Stored dataset items:
▬▬▬▬▬▬▬▬▬▬
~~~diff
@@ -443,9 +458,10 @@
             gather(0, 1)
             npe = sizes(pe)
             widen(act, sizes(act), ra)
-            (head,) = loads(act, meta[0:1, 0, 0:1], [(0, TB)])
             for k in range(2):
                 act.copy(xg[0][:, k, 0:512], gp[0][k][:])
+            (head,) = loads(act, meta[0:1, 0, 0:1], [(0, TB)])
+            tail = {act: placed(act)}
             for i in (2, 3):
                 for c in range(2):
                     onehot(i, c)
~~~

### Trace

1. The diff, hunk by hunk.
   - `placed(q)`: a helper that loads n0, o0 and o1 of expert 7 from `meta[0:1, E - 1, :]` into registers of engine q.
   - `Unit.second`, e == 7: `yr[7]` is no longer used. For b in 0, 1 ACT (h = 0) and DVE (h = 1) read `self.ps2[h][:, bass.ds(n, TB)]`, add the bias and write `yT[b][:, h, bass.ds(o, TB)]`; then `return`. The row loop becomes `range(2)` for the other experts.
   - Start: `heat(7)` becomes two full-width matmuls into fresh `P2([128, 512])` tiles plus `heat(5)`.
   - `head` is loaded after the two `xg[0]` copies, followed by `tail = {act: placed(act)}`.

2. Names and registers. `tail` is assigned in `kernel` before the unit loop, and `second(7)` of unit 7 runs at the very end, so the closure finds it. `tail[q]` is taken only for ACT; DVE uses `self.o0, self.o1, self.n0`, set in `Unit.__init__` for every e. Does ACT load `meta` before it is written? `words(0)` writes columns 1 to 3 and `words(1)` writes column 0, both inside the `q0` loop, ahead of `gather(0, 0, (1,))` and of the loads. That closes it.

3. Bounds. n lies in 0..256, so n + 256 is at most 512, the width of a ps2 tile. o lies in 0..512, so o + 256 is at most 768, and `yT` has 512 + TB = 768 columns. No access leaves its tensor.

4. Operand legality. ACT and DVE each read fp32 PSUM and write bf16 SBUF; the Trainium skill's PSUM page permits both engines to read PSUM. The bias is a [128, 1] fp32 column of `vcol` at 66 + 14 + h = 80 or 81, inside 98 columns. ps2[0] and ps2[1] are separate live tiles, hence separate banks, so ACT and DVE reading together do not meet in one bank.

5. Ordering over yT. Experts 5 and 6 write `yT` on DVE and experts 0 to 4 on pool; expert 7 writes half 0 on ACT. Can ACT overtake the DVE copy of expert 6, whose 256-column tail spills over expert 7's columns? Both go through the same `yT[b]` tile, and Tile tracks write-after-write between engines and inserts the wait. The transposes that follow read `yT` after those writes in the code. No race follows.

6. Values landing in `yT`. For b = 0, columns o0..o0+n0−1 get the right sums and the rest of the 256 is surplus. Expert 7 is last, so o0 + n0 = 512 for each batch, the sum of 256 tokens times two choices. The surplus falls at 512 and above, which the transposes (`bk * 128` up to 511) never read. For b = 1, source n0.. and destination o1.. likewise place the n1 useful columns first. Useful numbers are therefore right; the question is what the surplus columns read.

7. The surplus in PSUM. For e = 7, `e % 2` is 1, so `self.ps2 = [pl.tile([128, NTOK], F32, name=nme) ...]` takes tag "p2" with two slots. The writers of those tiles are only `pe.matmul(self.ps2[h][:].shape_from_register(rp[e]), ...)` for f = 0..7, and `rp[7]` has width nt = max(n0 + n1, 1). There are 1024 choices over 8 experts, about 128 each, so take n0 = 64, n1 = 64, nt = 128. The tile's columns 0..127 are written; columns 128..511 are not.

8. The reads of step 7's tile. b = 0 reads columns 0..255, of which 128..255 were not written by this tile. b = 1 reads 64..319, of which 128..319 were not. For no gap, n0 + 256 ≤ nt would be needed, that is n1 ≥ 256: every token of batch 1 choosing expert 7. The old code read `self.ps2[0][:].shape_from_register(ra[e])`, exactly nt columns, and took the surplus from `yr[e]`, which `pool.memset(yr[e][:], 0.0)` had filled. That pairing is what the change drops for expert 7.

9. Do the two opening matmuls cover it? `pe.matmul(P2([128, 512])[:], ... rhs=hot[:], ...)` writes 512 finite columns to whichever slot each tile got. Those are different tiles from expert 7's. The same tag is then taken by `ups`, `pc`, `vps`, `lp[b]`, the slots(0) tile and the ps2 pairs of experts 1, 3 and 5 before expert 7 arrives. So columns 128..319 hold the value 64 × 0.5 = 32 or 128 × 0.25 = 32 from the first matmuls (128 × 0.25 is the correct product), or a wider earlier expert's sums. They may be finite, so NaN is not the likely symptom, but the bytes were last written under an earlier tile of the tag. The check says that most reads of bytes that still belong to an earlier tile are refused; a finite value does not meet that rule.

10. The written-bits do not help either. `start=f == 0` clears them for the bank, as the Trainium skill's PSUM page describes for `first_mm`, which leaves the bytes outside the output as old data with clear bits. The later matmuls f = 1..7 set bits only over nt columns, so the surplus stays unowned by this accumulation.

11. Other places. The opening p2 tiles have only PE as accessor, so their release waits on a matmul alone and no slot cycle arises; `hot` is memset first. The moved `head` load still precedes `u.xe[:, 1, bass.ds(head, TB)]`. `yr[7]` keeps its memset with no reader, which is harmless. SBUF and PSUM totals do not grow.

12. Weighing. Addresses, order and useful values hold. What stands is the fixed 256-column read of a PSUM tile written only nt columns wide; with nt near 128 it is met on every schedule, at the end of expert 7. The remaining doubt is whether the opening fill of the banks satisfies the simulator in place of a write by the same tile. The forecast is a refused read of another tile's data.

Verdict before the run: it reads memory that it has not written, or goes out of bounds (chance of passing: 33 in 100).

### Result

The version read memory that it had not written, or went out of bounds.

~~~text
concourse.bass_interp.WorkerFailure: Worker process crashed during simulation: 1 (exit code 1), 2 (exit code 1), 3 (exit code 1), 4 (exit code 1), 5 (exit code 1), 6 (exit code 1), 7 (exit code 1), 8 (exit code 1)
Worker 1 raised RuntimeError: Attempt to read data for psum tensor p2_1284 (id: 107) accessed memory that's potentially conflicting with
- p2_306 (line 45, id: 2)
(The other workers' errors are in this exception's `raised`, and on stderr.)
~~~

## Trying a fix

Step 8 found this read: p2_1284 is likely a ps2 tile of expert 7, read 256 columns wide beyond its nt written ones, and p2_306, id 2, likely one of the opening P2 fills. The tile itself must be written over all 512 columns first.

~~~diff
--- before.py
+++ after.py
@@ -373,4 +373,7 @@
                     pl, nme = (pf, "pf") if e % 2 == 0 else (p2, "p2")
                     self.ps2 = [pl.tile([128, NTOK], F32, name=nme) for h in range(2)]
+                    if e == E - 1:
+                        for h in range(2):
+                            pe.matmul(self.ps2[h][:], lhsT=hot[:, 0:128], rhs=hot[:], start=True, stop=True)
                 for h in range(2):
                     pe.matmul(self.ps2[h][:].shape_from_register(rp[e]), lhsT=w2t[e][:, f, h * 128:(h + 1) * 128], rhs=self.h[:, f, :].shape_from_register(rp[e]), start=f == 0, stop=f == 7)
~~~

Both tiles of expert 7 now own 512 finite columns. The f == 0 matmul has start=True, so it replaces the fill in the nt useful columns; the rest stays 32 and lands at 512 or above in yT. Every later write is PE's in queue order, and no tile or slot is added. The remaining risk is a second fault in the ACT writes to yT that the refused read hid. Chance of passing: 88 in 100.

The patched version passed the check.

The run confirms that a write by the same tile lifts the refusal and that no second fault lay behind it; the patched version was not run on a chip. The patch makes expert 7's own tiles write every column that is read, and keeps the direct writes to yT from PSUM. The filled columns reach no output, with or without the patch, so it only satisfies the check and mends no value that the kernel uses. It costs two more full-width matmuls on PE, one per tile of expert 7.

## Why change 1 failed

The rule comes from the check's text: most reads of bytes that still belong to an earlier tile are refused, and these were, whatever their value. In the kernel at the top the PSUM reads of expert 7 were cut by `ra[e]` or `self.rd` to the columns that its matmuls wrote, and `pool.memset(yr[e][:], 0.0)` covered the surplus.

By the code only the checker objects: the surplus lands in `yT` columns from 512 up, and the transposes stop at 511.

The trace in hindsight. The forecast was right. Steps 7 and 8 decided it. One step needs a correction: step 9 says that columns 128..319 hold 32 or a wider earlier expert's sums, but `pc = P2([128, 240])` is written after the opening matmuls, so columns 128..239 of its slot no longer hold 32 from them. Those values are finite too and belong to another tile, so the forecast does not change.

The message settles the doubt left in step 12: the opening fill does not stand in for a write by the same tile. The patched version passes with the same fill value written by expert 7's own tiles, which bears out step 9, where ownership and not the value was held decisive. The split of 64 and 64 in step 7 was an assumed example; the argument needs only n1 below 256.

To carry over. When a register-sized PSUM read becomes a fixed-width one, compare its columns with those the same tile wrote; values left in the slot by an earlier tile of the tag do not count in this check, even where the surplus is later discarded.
▬▬▬▬▬▬▬▬▬▬
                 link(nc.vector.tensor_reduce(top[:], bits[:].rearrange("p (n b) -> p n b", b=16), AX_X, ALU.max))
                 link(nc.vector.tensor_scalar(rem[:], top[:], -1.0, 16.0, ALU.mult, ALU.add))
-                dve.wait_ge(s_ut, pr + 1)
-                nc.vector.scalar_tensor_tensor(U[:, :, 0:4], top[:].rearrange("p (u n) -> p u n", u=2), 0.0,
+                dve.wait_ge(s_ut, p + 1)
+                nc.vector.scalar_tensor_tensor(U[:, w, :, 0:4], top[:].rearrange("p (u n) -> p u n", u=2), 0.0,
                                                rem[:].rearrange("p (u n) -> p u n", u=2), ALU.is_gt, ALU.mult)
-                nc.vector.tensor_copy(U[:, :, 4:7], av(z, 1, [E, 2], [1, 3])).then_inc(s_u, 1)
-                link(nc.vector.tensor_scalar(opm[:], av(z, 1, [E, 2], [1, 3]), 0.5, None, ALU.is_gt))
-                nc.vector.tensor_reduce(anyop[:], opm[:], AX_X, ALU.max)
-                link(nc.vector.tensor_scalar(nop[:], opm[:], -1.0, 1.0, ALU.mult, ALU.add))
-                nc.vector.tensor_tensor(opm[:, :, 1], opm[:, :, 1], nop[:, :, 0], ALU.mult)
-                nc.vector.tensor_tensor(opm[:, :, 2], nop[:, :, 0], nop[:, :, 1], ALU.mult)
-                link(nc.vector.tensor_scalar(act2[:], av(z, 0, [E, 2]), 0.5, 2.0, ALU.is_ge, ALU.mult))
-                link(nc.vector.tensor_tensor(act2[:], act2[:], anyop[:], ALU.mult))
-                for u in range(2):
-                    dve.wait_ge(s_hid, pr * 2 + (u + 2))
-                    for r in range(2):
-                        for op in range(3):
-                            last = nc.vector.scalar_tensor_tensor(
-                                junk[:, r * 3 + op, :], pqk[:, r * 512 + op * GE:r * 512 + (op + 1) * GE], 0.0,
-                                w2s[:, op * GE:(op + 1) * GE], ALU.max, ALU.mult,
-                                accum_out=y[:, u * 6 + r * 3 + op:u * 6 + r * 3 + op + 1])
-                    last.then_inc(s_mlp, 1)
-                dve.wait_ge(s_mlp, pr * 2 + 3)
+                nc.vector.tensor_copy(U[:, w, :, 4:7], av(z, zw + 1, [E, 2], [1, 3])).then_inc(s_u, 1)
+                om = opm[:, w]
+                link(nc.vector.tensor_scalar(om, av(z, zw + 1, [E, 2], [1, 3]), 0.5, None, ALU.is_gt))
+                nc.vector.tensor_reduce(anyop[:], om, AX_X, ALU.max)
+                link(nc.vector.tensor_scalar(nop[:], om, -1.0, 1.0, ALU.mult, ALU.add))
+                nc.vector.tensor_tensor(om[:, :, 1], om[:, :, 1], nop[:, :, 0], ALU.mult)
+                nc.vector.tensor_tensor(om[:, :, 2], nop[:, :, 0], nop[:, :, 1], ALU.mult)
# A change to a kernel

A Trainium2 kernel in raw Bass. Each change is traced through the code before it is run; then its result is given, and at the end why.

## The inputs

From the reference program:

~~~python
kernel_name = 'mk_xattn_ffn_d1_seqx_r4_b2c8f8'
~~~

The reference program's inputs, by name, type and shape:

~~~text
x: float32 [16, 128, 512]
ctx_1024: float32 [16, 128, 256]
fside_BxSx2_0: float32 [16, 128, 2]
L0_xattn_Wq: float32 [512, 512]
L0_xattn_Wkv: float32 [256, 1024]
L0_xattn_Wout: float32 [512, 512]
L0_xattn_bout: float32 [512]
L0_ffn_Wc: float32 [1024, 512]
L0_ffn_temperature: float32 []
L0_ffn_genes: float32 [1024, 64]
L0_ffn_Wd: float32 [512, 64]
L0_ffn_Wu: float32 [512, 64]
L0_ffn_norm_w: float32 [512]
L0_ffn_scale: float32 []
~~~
▬▬▬▬▬▬▬▬▬▬
What is needed – Each line above that contains the string "raised" should be copied.

Result for this exercise –
Worker 1 raised RuntimeError: Attempt to read data for psum tensor p2_1284 (id: 107) accessed memory that's potentially conflicting with
(The other workers' errors are in this exception's `raised`, and on stderr.)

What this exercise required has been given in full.